Dr Cullinane was today delivering her answer to a question that the jury asked last Friday.

She said that she was not going to identify the deceased person being referred to, Dr Cullinane said that, in relation to one of the deceased who was in the early stages of pregnancy at the time of her death, the jury had asked whether they could make a determination on the 49th victim of the fire.

Dr Cullinane said the attorney general had directed her to host fresh inquests pertaining to the 48 that were first held in 1982 and it was therefore outside her remit to enlarge the scope in any way.

“You can only make determinations in relation to the 48 persons who lost their lives,” she told the jury.

The coroner said that if, as was heard in evidence, one of those deceased persons was in the early stages of pregnancy, the jury have an opportunity to record this formally on the individual questionnaire as it pertains to that individual deceased.

She said that this might be an addendum to question three on the individual questionnaire that the jury must answer in relation to each of the victims, a question that relates to the cause of death.

While the fact of pregnancy did not give rise to death, Dr Cullinane said that the jury might make a note that the deceased was in the early stages of pregnancy.

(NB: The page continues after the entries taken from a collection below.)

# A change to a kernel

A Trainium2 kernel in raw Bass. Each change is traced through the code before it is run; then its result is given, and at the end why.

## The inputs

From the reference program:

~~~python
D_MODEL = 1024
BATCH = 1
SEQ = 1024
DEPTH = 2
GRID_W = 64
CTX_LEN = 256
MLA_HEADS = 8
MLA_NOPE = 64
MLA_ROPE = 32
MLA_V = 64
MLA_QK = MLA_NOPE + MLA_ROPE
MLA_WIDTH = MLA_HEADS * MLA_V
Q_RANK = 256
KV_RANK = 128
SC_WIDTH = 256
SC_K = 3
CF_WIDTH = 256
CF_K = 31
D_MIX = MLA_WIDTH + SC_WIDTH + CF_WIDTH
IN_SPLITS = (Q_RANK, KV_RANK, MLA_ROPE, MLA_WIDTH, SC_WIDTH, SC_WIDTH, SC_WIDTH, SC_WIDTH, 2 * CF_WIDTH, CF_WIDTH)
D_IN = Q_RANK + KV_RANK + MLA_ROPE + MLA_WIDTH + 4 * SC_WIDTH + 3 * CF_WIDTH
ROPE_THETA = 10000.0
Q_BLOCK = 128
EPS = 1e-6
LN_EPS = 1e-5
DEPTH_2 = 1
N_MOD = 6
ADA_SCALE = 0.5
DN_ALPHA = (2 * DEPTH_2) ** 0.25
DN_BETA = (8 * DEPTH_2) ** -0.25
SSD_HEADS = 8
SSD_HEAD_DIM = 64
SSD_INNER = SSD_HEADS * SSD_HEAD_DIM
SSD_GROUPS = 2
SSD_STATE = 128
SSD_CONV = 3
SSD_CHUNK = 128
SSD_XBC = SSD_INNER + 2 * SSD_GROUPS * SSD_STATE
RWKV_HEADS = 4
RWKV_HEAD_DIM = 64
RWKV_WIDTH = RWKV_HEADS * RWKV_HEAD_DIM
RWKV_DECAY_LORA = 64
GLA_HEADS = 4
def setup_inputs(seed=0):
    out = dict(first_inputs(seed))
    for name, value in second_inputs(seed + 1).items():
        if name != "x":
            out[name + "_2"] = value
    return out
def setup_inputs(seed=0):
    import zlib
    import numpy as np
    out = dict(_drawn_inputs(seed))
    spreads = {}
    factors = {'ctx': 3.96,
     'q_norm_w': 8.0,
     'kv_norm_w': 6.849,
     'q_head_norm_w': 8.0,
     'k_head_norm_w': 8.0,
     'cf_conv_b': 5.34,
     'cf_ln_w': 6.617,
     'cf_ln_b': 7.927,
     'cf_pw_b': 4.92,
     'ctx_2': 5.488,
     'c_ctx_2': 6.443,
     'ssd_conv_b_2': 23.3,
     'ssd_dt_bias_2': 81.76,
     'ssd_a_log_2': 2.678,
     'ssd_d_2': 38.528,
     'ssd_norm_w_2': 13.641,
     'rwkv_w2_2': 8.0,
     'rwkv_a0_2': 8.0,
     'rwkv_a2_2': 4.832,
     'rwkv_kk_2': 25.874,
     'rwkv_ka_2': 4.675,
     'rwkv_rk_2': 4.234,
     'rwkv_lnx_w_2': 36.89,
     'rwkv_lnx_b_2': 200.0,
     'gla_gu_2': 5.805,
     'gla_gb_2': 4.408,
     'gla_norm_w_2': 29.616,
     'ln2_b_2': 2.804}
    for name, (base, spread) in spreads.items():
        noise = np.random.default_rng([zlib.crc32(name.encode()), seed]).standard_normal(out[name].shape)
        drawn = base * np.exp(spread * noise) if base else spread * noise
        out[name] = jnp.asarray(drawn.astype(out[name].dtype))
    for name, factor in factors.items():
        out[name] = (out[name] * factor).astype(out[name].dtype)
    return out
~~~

“So, the answer is no, you won’t be able to enlarge the number of victims formally in that way,” Dr Cullinane told the jury.

The jury were previously told that it is their role to determine the identity, date and place of death and the circumstances surrounding the death of each of the 48 victims.

They must also record a verdict in relation to the deaths. They were told that the verdicts they can return are accidental death, death by misadventure, an open verdict, a narrative verdict and unlawful killing.

The jury will resume their deliberations in the Pillar Room of the Rotunda Hospital tomorrow.